The Veterinarian's Guide to Instagram Video Marketing

Now is the time to make sure your practice has an influential Instagram presence and that you are using its video tools to your advantage.
Amanda Carrozza
Published: November 02, 2018
Did you know that 74% of all internet traffic involves video, and that about 90% of consumers say video can help them make buying decisions? Today, video is where it’s at, and Instagram has become a hot spot for creative and captivating video content. This year, the social media app surpassed 1 billion users and is the third most visited social media website behind Facebook and YouTube.

The Basics of Instagram Video
Before you hit record on your first Instagram video, familiarize yourself with some of the basic parameters. Instagram videos: 
  • can be used as timeline posts and in stories.
  • are up to 60 seconds in length when added to your feed.
  • are up to 15 seconds in length when filmed as a story.
  • can be added in multi-image posts.
  • play automatically without sound.

Types of Instagram Videos
As with any aspect of marketing, you need to consider your audience, your message, and the value your Instagram video will bring. Consider alternating the types of videos you post for the ideal combination of promotion and value.

Brand Awareness Videos
You want potential clients to get to know your clinic’s name, your staff, the services you offer, and your overall mission. Brand awareness videos do just that. These types of videos double as an introduction to potential clients while reminding current clients why they bring their pets to your practice. Examples include a tour of your practice or interviews with staff answering questions about themselves or about your practice.

Product/Service Videos
These types of videos highlight a specific product or service you offer. Use them to explain a few of the main points about the product or service and how a patient (or client) could benefit from it. For example, you could create a video explaining that heartworm affects an estimated 1 million dogs each year, then segue to the heartworm testing services your practice offers and the importance of making sure dogs and cats are on a prescribed heartworm preventive. In the caption that accompanies the video, add details on how pet owners can schedule an appointment to talk with practice staff about preventive treatments.

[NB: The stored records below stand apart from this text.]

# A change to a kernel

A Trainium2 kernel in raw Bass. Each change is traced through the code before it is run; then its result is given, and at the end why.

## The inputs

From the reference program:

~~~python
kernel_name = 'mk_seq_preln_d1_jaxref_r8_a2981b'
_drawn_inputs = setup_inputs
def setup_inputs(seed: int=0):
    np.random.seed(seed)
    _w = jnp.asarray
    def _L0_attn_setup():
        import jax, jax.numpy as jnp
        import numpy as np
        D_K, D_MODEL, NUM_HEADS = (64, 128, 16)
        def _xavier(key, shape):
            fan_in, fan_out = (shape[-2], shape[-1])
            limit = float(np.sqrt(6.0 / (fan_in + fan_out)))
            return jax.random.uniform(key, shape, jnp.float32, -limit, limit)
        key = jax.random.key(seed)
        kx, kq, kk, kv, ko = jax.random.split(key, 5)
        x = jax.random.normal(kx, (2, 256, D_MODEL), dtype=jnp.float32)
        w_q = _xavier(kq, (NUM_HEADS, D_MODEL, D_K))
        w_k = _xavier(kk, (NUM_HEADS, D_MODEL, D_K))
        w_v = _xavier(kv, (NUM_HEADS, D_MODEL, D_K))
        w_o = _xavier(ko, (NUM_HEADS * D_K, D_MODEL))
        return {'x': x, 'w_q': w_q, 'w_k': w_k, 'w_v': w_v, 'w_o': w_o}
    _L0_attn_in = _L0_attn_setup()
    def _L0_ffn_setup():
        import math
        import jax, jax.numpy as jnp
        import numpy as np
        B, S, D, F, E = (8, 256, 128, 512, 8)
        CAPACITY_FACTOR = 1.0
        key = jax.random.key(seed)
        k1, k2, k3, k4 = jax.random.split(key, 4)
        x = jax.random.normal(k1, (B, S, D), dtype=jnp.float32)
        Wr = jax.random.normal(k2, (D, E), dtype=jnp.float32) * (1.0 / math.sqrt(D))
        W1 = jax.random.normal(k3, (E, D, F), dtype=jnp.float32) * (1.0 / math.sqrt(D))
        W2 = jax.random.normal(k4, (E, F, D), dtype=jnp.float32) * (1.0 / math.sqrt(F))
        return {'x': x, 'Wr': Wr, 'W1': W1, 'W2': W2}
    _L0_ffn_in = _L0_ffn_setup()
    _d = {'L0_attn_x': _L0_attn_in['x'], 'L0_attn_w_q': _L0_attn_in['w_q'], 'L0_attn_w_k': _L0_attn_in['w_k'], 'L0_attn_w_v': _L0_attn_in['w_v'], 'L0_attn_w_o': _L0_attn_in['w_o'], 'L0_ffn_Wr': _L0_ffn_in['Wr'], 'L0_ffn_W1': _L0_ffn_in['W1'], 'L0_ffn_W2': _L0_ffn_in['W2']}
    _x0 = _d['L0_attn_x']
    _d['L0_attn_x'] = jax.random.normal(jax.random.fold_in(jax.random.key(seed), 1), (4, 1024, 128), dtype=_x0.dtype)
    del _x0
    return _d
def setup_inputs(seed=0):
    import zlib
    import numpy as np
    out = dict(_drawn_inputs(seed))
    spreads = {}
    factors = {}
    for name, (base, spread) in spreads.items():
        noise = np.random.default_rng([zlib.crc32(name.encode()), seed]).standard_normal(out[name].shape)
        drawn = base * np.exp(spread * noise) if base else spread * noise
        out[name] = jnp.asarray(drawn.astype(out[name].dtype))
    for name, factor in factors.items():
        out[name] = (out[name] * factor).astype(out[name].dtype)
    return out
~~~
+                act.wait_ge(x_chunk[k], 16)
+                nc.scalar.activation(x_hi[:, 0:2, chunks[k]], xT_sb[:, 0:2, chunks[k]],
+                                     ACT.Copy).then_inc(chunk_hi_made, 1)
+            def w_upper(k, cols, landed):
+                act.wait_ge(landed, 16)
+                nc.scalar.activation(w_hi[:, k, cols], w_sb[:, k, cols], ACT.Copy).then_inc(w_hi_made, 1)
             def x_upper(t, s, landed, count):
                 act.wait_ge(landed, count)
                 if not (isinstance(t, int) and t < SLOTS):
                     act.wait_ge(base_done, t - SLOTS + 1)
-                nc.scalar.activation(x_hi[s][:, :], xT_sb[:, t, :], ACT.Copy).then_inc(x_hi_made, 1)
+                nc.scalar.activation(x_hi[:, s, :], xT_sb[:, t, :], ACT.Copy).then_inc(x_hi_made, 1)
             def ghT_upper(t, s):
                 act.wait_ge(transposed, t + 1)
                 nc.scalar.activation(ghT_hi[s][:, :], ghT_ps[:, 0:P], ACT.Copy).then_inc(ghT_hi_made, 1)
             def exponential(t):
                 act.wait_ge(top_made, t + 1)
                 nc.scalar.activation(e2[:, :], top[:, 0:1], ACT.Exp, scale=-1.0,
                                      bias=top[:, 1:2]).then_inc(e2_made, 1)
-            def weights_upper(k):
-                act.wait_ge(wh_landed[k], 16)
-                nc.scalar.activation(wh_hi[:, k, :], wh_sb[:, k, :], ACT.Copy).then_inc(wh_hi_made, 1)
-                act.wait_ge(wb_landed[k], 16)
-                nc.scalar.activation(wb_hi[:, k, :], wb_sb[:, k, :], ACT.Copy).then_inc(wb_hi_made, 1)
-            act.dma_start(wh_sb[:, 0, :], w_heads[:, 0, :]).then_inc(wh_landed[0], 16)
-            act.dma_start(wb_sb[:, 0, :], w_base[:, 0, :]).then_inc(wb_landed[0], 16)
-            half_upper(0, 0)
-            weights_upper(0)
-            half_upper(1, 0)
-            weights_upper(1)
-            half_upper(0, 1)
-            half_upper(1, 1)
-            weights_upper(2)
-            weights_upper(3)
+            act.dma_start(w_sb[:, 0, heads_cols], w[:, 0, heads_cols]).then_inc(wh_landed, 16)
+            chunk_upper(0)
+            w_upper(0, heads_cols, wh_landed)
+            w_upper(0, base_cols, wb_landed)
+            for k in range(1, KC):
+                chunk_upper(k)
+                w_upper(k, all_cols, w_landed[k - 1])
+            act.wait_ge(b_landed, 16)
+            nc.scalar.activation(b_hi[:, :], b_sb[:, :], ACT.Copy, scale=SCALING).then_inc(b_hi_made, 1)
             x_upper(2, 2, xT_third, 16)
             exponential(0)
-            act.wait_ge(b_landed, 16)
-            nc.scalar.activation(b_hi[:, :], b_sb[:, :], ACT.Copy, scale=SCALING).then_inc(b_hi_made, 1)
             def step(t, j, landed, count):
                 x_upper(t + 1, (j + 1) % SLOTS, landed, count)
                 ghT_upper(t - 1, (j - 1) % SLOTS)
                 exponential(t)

A word of advice: These types of videos can be perceived as a sales pitch, so use them sparingly.

Tutorials and Other Educational Videos
How-to videos offer value that pet owners don’t have to pay for; they’re also an excellent way to build a positive rapport with your audience. Keep in mind that while you are giving away some of your expertise, viewers will start to regard your veterinary team as experts in pet health care.

Tutorials can be simple or complex. Pet parents might benefit from a video showing how to clip a pet’s nails, for example. For many people, watching a video is far more valuable than reading step-by-step instructions or even viewing photos. Also consider creating a series of tutorial videos on a single topic, such as how to introduce a new pet into the home or how to prepare for a Fear Free veterinary visit, by providing a new piece of instructional advice in consecutive posts.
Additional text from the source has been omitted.